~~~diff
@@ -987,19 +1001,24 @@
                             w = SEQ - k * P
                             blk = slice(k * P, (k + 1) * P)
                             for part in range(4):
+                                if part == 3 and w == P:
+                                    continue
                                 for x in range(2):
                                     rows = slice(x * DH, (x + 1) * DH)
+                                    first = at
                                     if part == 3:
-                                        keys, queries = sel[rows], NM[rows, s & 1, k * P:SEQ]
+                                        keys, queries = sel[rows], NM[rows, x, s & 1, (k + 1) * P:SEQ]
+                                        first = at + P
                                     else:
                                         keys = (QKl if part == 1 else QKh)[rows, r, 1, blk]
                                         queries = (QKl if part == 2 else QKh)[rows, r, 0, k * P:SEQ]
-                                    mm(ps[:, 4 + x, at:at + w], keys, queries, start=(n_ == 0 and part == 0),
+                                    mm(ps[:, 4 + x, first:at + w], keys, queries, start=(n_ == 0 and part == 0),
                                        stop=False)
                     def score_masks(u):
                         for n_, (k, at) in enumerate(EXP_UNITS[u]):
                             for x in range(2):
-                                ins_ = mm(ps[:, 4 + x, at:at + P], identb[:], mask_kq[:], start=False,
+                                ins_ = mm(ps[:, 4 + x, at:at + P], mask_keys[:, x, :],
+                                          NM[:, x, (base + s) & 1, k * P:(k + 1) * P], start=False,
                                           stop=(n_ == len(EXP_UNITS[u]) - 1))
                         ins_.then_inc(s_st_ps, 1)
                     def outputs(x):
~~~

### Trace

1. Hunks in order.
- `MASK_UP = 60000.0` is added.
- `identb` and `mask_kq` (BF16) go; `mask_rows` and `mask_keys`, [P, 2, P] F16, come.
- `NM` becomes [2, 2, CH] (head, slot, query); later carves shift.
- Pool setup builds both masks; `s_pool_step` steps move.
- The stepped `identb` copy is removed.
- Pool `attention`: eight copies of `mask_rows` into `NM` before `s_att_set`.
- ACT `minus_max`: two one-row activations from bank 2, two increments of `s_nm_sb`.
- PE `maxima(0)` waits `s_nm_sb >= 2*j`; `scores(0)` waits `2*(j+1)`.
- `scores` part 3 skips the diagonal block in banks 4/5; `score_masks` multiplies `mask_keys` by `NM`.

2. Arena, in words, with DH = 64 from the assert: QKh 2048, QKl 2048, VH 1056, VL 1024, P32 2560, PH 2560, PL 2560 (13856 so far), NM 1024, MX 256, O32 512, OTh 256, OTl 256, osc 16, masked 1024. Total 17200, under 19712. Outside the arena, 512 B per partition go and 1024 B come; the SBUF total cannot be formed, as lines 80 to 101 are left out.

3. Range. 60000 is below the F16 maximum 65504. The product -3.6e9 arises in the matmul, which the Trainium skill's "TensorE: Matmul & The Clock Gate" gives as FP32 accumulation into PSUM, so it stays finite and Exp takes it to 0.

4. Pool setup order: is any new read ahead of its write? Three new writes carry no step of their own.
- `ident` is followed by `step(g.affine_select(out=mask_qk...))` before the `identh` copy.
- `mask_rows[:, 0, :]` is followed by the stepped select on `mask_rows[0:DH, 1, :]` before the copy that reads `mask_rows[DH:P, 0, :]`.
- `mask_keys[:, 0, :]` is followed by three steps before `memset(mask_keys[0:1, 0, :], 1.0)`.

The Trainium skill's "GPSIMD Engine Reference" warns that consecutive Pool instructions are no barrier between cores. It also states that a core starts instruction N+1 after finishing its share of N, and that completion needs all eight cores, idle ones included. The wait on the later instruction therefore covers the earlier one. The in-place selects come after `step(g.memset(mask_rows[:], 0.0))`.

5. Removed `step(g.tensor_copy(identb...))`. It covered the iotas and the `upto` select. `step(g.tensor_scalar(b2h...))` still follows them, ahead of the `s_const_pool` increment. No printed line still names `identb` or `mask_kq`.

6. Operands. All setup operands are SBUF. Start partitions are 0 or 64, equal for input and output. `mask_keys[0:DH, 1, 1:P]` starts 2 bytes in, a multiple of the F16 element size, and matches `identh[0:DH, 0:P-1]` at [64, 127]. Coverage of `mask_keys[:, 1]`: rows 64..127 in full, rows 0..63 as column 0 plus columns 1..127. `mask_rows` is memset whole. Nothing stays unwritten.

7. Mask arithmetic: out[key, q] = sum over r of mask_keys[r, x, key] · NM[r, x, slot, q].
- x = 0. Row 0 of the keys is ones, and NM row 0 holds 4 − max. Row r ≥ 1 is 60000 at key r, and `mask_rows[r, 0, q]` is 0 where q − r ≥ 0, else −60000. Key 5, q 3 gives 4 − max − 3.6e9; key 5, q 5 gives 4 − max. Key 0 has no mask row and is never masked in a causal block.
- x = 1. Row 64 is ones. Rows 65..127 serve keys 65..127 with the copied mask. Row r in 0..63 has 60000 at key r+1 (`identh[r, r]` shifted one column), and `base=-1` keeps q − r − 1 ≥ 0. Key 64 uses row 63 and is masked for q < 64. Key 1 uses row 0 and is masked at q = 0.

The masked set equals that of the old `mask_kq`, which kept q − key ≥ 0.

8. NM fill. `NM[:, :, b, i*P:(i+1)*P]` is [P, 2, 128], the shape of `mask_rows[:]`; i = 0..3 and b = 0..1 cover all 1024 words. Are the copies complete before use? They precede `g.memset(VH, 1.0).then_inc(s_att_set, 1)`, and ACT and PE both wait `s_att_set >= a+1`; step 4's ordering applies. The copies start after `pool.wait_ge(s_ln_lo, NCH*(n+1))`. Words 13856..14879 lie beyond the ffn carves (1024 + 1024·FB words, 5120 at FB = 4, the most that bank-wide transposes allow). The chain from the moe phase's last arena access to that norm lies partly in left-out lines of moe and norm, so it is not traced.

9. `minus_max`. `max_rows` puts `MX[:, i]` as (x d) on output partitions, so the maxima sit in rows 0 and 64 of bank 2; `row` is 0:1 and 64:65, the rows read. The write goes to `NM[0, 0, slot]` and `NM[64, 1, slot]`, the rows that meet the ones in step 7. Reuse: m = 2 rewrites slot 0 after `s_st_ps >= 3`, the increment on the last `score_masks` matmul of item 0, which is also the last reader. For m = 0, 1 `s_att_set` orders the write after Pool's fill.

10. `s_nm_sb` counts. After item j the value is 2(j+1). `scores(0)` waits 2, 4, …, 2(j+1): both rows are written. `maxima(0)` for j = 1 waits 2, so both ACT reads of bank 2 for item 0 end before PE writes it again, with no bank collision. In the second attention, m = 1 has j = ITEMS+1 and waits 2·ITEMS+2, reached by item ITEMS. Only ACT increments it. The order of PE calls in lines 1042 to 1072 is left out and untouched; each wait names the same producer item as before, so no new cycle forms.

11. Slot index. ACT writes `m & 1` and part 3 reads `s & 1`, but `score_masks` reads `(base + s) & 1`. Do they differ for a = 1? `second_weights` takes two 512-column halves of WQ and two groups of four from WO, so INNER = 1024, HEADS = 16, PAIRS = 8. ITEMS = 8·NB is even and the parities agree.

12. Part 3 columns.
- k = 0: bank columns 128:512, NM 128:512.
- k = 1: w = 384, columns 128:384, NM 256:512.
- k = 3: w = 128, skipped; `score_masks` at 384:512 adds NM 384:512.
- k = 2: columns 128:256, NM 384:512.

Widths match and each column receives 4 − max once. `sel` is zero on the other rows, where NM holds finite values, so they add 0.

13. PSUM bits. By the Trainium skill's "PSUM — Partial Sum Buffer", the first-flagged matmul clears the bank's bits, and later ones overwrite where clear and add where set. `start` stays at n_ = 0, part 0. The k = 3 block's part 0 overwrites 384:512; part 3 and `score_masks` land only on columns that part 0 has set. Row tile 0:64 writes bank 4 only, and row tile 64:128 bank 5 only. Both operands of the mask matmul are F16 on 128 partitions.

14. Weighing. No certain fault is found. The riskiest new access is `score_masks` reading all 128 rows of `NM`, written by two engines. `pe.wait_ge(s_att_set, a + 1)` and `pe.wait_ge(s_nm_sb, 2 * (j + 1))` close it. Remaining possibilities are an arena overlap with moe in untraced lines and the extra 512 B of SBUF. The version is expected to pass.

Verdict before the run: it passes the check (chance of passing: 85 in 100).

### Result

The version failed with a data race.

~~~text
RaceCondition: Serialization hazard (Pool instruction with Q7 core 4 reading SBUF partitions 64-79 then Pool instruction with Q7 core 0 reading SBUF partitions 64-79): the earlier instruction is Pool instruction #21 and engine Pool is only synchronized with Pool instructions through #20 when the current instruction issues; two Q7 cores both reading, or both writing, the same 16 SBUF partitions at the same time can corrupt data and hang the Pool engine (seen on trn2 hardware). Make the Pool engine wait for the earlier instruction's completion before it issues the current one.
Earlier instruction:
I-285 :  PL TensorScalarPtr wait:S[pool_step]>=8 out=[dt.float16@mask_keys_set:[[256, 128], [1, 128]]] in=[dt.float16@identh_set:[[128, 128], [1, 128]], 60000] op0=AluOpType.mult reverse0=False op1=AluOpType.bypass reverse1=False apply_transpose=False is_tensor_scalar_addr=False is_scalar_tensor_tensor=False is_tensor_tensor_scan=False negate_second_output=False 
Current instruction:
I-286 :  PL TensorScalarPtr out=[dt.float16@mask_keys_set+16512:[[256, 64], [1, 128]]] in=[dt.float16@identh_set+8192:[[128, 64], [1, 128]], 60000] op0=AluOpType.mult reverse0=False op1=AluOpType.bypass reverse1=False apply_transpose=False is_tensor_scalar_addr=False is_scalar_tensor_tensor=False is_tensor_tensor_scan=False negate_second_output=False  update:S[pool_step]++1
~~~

· · ·

■ Exercise goal ■
Taking the entries from their first line through the line with "later carves shift.", inclusive, restate each line word for word and give nothing else.

■ Expected answer ■
~~~diff
@@ -987,19 +1001,24 @@
                             w = SEQ - k * P
                             blk = slice(k * P, (k + 1) * P)
                             for part in range(4):
+                                if part == 3 and w == P:
+                                    continue
                                 for x in range(2):
                                     rows = slice(x * DH, (x + 1) * DH)
+                                    first = at
                                     if part == 3:
-                                        keys, queries = sel[rows], NM[rows, s & 1, k * P:SEQ]
+                                        keys, queries = sel[rows], NM[rows, x, s & 1, (k + 1) * P:SEQ]
+                                        first = at + P
                                     else:
                                         keys = (QKl if part == 1 else QKh)[rows, r, 1, blk]
                                         queries = (QKl if part == 2 else QKh)[rows, r, 0, k * P:SEQ]
-                                    mm(ps[:, 4 + x, at:at + w], keys, queries, start=(n_ == 0 and part == 0),
+                                    mm(ps[:, 4 + x, first:at + w], keys, queries, start=(n_ == 0 and part == 0),
                                        stop=False)
                     def score_masks(u):
                         for n_, (k, at) in enumerate(EXP_UNITS[u]):
                             for x in range(2):
-                                ins_ = mm(ps[:, 4 + x, at:at + P], identb[:], mask_kq[:], start=False,
+                                ins_ = mm(ps[:, 4 + x, at:at + P], mask_keys[:, x, :],
+                                          NM[:, x, (base + s) & 1, k * P:(k + 1) * P], start=False,
                                           stop=(n_ == len(EXP_UNITS[u]) - 1))
                         ins_.then_inc(s_st_ps, 1)
                     def outputs(x):
~~~

### Trace

1. Hunks in order.
- `MASK_UP = 60000.0` is added.
- `identb` and `mask_kq` (BF16) go; `mask_rows` and `mask_keys`, [P, 2, P] F16, come.
- `NM` becomes [2, 2, CH] (head, slot, query); later carves shift.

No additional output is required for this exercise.